A few years ago, I started a painting about vampire bats. The end product looked like a psychedelic cartoon of pink gremlins in an apocalyptic candyland. I very quickly despised everything about it and rolled it up to be banished under the couch, a gift to the dust, never to be seen again.
Some days, my work flows through me like casual conversation. I make the right decisions without distinctly deciding anything at all. Then, there are the days, like with my vampire bats, when I look at my painting and see a complete stranger; where an intricately laid thin line turns into a lightning strike fracturing my piece in two, or a beautifully textured wash, that took hours, dissolves into a flat aimless smear. Or worse, when the meaning of my piece that seemed so thought-out does not come through at all, leaving a boring, random animal painting: vampire bats.
Wasted time, unaccomplished, distracted, unable, delusional, untalented, subpar — the negativity born from perceived “mistakes” can crumble the delicate momentum of the creative process.
When I come to these moments of frustration over my creative mistakes and I am reminded of Pandas — the bamboo-eating, cow-spotted, fat, fluffy, notoriously cute six-fingered bears. Yes, four fingers and two thumbs (one opposable like ours and one stagnant like other bears) for a total of six fingers. This funny little Panda fact baffled scientists for a long time, until a comprehensive study on Panda anatomy was done only to find out that one of the thumbs was not a thumb at all, but an extension of the wrist bone that had grown to be so big and muscular that it acted and moved like an opposable thumb.

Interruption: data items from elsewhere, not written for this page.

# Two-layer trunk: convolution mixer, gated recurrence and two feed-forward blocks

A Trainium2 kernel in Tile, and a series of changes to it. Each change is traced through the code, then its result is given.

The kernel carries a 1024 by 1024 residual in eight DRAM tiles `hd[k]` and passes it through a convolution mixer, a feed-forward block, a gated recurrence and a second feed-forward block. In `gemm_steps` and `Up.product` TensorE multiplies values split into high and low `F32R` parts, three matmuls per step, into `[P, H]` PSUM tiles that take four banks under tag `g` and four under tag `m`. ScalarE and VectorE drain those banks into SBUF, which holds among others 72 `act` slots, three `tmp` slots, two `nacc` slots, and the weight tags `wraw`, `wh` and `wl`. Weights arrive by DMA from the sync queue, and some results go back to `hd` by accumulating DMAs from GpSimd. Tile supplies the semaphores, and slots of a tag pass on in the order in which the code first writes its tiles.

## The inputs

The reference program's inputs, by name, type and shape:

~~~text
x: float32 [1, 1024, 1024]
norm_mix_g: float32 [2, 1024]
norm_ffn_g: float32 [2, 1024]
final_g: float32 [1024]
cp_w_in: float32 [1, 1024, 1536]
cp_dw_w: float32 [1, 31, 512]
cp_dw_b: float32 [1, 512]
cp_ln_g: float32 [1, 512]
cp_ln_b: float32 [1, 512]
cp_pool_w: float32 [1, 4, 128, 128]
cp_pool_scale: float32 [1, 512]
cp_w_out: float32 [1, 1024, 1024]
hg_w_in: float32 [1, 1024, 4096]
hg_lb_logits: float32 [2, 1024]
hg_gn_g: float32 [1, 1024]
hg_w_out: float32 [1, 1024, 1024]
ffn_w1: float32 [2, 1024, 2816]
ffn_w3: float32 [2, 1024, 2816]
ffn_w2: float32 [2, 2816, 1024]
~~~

Our own sacred opposable thumb that we hold at such high esteem as a distinctive trait in our dominance, was recreated by a Panda’s wrist bone so it can eat bamboo faster. Why did the Panda not evolve to make the already existing thumb, opposable? Why not evolve another thumb bone altogether? While it may go against all logic, the wrist-thumb works. And in times when I look at my work and the self critic in me gets up in arms, I have to remember the many paths to finding a viable solution.
Its not “the best”, “the worst”, “right” or “wrong”; its a non-stop, improvised process that flows slowly with time, stretching, struggling, and twisting down a jury-rigged path.
You may see a mutation, but give it time, and it could lead to best thing you’ve ever created.
My anger over the vampire bat painting is over. Yes, it is still rolled up, but in my studio now and I occasionally take it out and look at it with admiration. I think about it without a grimace on my face, considering each awkward brushstroke as a step that bridges my past work to my current and future work. We’ll all experience deviations, mess-ups, break-ups, regrettable words, and embarrassing paintings. These bumps in our lives can be disgraced as unwanted mutations, unorthodox and shameful, or be highlighted and accepted as a new change, a chance to evolve and create something greater.